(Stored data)
· · ·
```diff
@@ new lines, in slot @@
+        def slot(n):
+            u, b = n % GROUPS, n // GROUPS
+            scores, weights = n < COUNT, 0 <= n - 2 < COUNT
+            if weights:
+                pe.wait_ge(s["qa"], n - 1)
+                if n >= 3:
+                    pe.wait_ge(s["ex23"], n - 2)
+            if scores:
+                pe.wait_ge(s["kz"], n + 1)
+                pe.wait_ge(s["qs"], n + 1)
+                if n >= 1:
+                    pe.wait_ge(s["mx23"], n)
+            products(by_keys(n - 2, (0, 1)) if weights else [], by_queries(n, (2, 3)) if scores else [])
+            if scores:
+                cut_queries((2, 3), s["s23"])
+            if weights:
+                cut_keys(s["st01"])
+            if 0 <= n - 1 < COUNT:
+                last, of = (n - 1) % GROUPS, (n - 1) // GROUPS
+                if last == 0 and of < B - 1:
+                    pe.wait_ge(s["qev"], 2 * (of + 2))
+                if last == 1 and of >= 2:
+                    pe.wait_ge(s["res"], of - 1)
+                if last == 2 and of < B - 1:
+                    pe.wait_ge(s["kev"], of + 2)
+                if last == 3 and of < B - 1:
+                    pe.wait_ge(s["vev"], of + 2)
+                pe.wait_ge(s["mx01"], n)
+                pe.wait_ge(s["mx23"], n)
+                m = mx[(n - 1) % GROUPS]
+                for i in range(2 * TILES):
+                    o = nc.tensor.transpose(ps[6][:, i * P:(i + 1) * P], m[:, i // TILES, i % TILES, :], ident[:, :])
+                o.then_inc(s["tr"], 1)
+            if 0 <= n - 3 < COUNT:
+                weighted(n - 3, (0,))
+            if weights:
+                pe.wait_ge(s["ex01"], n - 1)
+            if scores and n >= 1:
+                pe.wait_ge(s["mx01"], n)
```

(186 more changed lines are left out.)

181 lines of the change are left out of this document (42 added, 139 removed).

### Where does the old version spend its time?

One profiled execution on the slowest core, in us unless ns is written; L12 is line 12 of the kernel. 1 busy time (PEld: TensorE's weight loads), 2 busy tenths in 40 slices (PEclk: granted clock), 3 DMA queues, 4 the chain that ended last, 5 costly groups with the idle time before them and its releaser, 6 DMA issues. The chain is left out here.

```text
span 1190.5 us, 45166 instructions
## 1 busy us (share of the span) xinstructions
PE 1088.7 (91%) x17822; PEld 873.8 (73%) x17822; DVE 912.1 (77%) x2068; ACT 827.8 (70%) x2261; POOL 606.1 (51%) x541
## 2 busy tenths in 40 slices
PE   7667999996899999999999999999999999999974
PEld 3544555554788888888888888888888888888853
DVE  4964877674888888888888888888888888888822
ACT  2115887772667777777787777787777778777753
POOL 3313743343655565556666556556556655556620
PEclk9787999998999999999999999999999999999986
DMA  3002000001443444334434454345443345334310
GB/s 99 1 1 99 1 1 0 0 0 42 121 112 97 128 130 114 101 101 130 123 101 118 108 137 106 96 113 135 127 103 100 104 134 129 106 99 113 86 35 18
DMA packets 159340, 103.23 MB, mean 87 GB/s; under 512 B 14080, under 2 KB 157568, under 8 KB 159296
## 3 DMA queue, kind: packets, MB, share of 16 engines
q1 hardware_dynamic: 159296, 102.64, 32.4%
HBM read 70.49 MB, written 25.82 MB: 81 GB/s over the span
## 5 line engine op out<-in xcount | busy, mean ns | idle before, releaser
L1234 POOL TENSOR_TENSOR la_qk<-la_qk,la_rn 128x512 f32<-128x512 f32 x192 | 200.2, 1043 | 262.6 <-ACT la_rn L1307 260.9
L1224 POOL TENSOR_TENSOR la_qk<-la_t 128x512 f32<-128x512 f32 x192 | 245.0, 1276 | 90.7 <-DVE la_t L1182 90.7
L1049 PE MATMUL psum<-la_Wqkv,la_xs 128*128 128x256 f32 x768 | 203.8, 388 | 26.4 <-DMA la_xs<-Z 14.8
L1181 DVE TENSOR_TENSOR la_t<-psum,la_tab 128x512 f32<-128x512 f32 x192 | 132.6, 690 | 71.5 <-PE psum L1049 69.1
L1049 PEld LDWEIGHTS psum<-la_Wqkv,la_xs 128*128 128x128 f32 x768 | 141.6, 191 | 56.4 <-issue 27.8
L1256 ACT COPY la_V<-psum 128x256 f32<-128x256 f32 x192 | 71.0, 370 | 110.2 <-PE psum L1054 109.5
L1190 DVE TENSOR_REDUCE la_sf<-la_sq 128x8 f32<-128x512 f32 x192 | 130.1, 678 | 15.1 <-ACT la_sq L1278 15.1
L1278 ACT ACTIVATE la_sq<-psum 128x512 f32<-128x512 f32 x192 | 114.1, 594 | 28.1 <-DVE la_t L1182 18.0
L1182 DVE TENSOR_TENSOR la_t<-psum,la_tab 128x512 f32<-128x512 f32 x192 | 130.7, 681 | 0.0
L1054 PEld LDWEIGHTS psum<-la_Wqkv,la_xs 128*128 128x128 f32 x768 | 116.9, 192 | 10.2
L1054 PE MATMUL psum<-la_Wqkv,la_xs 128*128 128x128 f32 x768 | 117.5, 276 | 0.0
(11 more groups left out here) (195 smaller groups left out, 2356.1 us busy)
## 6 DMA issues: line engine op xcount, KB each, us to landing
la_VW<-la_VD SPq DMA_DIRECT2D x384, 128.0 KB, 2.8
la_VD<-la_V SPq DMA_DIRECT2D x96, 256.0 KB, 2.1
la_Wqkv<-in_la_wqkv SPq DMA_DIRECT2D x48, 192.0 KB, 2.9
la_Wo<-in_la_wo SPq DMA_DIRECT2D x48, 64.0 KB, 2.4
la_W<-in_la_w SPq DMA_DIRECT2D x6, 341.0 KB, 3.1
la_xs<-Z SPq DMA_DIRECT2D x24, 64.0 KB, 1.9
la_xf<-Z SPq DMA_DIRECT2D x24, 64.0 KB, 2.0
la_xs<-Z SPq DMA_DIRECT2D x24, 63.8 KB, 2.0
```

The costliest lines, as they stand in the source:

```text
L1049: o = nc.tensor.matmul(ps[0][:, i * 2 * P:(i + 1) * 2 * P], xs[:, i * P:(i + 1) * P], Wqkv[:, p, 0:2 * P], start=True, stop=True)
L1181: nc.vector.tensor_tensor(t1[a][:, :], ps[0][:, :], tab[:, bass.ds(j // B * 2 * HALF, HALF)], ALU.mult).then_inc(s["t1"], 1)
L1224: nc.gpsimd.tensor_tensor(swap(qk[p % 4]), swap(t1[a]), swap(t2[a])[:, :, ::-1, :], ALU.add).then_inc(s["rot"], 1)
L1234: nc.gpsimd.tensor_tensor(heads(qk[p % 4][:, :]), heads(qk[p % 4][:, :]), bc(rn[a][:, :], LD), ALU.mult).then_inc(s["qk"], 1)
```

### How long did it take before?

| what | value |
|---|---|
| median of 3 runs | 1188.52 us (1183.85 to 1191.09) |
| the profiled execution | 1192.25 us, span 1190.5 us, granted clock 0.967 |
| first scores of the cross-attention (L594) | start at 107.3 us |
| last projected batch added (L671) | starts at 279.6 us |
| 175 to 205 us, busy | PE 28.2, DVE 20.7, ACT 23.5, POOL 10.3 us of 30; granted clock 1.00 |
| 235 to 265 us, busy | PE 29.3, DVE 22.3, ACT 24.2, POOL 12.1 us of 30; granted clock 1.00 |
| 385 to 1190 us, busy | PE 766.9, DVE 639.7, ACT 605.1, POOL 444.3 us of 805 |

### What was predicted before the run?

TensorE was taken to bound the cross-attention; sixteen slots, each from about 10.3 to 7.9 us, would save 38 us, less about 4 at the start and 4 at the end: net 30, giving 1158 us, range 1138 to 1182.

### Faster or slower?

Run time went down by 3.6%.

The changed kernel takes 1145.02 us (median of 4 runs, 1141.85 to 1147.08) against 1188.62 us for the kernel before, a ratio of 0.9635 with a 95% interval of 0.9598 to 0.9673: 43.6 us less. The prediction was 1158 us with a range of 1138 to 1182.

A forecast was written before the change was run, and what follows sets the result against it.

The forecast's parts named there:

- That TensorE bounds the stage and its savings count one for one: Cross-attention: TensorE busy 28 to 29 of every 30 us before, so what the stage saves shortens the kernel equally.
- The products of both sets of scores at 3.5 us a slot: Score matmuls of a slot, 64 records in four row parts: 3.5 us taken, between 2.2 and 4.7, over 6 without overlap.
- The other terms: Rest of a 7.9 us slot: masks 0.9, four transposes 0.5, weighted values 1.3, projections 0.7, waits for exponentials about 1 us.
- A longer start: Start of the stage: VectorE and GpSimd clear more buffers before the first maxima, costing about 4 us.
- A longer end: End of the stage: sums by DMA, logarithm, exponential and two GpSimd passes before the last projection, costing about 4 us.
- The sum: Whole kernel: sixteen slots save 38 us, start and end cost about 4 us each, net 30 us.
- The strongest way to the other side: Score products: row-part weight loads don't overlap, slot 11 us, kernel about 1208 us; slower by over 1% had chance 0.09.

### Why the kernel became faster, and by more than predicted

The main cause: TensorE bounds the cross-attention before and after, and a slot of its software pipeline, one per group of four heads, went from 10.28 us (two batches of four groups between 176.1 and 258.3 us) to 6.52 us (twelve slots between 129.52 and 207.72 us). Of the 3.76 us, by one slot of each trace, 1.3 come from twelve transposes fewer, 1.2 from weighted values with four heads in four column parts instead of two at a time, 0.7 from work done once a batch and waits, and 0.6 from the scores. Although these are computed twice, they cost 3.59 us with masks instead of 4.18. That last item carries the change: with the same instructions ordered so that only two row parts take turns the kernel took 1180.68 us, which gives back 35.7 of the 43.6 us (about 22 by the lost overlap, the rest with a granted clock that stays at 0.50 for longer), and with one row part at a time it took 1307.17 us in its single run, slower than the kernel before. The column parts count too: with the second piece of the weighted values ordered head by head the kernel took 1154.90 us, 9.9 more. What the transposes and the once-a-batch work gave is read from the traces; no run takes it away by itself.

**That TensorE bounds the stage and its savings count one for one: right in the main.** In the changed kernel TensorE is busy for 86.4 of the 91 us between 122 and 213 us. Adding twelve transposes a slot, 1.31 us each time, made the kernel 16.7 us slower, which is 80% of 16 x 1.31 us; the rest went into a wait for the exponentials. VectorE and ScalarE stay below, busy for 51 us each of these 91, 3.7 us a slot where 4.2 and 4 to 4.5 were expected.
· · ·
What you need to do:
From the records above, pull every line that carries the word "releaser".

Response box:
One profiled execution on the slowest core, in us unless ns is written; L12 is line 12 of the kernel. 1 busy time (PEld: TensorE's weight loads), 2 busy tenths in 40 slices (PEclk: granted clock), 3 DMA queues, 4 the chain that ended last, 5 costly groups with the idle time before them and its releaser, 6 DMA issues. The chain is left out here.
## 5 line engine op out<-in xcount | busy, mean ns | idle before, releaser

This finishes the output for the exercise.